[Excerpts from a dataset]

=======

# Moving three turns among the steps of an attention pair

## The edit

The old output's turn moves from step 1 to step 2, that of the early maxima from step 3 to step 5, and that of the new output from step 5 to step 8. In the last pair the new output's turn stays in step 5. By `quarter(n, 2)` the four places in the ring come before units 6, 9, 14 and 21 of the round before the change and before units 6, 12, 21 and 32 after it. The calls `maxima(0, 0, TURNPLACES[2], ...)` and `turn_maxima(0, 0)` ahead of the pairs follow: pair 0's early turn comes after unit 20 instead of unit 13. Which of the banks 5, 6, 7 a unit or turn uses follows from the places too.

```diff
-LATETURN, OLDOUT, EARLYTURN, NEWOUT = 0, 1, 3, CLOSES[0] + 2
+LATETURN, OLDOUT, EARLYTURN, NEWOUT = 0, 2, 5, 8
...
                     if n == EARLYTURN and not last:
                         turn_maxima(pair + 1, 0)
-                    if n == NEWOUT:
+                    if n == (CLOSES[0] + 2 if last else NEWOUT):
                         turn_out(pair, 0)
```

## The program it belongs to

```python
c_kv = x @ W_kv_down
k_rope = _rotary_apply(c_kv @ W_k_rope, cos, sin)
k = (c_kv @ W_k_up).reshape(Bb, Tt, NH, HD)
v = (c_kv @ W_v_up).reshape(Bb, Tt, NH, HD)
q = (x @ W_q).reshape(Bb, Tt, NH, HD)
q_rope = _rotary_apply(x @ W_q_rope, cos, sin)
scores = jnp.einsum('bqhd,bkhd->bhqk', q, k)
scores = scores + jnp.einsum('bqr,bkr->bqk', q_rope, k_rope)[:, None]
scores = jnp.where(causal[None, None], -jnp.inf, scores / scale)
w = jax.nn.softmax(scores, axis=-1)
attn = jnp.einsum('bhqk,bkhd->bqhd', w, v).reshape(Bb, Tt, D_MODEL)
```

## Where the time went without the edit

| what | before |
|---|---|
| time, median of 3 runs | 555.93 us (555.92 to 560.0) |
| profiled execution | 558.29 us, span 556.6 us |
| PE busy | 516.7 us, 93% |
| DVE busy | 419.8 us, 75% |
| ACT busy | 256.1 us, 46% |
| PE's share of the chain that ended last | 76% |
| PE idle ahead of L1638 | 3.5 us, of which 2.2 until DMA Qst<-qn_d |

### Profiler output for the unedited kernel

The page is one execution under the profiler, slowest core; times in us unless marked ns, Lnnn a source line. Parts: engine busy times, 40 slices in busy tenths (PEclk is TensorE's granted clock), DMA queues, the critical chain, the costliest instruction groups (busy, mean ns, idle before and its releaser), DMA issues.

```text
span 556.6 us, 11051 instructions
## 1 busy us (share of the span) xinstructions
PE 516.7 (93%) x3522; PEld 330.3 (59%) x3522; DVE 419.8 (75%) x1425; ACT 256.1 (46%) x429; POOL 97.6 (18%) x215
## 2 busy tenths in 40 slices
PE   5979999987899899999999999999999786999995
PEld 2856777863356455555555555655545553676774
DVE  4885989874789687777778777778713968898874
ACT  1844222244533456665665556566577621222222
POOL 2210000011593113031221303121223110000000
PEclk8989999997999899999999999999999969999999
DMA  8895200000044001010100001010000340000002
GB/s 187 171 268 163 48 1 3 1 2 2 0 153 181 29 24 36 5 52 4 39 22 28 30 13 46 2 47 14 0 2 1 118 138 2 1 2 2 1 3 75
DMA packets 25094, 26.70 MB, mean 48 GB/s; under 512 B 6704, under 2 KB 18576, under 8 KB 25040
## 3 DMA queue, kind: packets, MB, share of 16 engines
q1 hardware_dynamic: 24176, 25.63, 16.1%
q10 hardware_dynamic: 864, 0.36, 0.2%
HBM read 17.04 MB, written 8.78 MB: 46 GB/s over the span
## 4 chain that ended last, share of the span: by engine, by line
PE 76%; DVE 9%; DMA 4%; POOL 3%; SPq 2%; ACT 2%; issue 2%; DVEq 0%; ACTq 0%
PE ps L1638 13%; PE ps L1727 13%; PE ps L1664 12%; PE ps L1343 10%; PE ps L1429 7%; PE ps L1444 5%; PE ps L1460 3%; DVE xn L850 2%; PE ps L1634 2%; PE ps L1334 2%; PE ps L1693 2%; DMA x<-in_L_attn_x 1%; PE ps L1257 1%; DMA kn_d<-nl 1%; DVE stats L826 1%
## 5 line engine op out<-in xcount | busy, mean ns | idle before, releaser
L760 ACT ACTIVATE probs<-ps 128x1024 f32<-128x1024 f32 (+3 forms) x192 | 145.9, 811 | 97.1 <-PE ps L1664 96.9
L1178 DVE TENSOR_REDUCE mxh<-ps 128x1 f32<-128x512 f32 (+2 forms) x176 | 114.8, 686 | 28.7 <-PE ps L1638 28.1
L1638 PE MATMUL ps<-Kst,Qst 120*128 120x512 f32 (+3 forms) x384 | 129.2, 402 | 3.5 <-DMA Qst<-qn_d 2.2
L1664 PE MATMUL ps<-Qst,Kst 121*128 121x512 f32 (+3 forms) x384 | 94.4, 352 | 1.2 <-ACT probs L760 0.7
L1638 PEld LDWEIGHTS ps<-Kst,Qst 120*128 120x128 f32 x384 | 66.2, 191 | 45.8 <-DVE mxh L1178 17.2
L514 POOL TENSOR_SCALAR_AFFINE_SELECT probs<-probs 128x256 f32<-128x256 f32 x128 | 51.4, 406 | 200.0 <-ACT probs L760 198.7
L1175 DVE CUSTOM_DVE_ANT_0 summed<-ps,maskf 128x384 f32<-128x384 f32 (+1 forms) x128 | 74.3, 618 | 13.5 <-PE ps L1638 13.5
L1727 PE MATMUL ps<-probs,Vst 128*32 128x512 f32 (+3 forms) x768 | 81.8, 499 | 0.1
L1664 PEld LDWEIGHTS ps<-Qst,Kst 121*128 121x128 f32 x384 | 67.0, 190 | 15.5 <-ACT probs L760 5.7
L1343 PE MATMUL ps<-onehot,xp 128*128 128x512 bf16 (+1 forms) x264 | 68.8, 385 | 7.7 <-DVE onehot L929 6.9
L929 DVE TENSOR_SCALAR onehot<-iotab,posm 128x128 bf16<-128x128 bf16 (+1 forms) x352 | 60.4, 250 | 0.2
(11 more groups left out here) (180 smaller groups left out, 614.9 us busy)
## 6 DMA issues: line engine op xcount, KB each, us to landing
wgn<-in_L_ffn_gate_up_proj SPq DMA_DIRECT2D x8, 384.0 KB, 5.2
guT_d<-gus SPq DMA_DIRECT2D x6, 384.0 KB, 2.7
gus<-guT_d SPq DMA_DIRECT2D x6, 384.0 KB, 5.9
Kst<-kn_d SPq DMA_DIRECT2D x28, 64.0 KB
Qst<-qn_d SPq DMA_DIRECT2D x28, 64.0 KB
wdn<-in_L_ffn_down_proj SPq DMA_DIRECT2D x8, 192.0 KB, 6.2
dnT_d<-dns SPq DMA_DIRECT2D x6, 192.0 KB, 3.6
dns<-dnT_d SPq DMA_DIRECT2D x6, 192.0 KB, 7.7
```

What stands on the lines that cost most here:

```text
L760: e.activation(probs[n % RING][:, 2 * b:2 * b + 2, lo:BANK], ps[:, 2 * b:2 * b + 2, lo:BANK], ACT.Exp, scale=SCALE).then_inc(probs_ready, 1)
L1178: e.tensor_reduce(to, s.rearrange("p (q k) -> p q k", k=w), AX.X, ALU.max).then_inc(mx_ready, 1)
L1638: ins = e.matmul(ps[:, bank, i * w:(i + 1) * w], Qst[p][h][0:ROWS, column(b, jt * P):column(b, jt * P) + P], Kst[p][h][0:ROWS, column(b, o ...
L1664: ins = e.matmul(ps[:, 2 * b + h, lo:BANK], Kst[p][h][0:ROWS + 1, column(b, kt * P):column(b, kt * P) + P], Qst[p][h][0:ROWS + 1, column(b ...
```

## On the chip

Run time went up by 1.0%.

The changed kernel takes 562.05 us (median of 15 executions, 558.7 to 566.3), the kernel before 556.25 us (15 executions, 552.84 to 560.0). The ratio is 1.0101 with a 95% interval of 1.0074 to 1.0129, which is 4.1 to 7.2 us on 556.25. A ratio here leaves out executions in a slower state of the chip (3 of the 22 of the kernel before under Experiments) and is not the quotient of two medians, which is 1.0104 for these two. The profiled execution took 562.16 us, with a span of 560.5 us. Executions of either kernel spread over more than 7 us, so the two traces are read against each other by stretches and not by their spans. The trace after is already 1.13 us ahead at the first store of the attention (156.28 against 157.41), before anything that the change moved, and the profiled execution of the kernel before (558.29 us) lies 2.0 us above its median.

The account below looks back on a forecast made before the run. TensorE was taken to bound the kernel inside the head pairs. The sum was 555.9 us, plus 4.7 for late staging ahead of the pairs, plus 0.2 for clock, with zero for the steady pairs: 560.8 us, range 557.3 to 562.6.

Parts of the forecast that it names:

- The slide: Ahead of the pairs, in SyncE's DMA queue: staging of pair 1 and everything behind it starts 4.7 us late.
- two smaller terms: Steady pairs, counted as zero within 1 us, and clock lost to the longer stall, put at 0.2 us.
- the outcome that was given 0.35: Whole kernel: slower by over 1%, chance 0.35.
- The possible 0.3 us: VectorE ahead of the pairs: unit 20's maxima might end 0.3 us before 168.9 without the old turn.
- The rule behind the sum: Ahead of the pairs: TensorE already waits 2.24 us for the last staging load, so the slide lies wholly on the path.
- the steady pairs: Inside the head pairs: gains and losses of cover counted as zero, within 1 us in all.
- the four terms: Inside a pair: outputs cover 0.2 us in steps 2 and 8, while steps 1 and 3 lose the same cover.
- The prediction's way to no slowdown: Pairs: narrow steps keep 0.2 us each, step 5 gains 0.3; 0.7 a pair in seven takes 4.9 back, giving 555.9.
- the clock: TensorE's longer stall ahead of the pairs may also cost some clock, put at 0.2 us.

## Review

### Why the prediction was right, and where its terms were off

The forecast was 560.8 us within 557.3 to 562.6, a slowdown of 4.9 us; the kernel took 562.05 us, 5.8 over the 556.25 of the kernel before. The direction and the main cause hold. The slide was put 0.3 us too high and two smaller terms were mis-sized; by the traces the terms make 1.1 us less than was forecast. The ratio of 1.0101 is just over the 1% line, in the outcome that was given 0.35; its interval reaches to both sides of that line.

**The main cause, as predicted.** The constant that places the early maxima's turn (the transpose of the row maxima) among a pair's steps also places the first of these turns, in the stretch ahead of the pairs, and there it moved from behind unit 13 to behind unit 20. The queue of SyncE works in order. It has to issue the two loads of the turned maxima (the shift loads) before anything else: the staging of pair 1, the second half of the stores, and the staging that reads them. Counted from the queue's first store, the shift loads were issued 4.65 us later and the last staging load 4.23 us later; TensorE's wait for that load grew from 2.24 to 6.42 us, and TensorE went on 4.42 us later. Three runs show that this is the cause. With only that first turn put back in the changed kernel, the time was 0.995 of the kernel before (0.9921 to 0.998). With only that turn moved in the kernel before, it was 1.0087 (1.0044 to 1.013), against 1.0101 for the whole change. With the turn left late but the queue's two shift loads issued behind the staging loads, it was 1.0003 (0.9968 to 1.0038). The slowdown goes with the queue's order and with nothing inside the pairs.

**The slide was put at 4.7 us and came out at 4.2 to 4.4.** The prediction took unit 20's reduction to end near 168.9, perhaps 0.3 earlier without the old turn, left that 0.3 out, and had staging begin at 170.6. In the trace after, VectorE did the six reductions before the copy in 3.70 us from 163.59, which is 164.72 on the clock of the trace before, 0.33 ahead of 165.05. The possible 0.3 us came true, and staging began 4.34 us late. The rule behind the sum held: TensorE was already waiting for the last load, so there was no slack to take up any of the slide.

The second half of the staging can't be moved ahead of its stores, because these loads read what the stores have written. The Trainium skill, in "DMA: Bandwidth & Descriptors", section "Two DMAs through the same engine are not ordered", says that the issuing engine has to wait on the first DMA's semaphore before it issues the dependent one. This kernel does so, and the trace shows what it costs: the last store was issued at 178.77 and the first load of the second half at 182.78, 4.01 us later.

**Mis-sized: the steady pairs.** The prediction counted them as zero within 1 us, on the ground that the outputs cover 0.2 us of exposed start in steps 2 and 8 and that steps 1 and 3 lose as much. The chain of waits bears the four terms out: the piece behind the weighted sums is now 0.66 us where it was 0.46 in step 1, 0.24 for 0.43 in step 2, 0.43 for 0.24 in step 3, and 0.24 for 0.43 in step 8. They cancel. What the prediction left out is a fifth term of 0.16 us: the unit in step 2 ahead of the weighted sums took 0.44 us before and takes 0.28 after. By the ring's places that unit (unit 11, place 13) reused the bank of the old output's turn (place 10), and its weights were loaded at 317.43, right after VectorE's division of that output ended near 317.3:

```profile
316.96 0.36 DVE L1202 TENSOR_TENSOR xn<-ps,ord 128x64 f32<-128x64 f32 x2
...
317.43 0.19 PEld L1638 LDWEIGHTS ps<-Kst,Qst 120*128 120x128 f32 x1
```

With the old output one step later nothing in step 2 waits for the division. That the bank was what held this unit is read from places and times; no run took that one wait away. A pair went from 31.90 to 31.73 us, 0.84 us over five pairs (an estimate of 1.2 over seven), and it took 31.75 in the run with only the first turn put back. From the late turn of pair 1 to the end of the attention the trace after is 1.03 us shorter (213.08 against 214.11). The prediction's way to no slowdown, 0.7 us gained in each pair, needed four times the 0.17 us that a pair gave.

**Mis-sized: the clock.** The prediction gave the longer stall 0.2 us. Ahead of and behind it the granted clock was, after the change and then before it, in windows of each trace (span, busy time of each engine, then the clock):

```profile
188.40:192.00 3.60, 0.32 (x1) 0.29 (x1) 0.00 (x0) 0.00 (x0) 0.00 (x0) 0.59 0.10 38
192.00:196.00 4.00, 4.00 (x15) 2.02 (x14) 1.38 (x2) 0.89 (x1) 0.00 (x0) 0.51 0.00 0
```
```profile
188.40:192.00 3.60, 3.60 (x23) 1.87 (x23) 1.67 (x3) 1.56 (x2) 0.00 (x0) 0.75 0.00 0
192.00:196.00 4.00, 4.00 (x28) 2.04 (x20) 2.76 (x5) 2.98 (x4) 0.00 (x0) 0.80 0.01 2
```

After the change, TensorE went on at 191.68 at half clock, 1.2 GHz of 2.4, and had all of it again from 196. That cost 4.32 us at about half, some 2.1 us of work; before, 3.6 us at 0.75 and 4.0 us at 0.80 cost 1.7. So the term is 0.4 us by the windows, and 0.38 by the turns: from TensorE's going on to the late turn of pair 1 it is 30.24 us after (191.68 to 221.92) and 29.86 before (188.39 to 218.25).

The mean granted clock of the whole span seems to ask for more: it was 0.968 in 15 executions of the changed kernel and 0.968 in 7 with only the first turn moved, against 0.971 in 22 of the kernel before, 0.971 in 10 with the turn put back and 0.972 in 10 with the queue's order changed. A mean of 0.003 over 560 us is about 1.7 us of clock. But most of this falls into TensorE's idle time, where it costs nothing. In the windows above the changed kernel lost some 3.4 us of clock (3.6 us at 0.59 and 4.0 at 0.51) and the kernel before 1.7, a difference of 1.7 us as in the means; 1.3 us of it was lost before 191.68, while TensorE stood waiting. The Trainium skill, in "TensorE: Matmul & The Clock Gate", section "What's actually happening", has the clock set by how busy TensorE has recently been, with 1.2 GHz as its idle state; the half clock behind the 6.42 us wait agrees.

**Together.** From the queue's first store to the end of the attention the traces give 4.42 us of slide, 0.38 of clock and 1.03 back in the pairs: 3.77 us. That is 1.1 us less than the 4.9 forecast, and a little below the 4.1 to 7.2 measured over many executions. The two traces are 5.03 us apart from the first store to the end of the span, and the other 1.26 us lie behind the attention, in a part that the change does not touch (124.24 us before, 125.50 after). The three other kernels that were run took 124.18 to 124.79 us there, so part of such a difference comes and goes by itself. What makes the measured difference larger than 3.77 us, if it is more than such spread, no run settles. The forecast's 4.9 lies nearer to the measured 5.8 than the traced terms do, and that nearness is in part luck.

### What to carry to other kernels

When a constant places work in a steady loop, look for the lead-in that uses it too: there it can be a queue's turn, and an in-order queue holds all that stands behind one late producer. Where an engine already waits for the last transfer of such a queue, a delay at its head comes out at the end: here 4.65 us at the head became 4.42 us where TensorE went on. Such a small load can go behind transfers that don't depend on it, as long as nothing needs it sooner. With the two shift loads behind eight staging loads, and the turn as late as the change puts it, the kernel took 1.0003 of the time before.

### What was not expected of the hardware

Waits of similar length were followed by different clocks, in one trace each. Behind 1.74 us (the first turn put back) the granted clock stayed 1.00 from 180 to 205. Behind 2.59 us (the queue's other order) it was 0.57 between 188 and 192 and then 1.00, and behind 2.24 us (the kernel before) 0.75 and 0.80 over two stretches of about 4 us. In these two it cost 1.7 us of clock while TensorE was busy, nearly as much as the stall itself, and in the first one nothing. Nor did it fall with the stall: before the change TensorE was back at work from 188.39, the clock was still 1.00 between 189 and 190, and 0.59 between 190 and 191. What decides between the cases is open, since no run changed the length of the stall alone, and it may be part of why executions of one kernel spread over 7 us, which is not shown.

=======

■ YOUR INSTRUCTIONS ■
Show each line of the data that contains the string "chain".

■ EXPECTED ANSWER ■
| PE's share of the chain that ended last | 76% |
The page is one execution under the profiler, slowest core; times in us unless marked ns, Lnnn a source line. Parts: engine busy times, 40 slices in busy tenths (PEclk is TensorE's granted clock), DMA queues, the critical chain, the costliest instruction groups (busy, mean ns, idle before and its releaser), DMA issues.
## 4 chain that ended last, share of the span: by engine, by line
**Mis-sized: the steady pairs.** The prediction counted them as zero within 1 us, on the ground that the outputs cover 0.2 us of exposed start in steps 2 and 8 and that steps 1 and 3 lose as much. The chain of waits bears the four terms out: the piece behind the weighted sums is now 0.66 us where it was 0.46 in step 1, 0.24 for 0.43 in step 2, 0.43 for 0.24 in step 3, and 0.24 for 0.43 in step 8. They cancel. What the prediction left out is a fifth term of 0.16 us: the unit in step 2 ahead of the weighted sums took 0.44 us before and takes 0.28 after. By the ring's places that unit (unit 11, place 13) reused the bank of the old output's turn (place 10), and its weights were loaded at 317.43, right after VectorE's division of that output ended near 317.3:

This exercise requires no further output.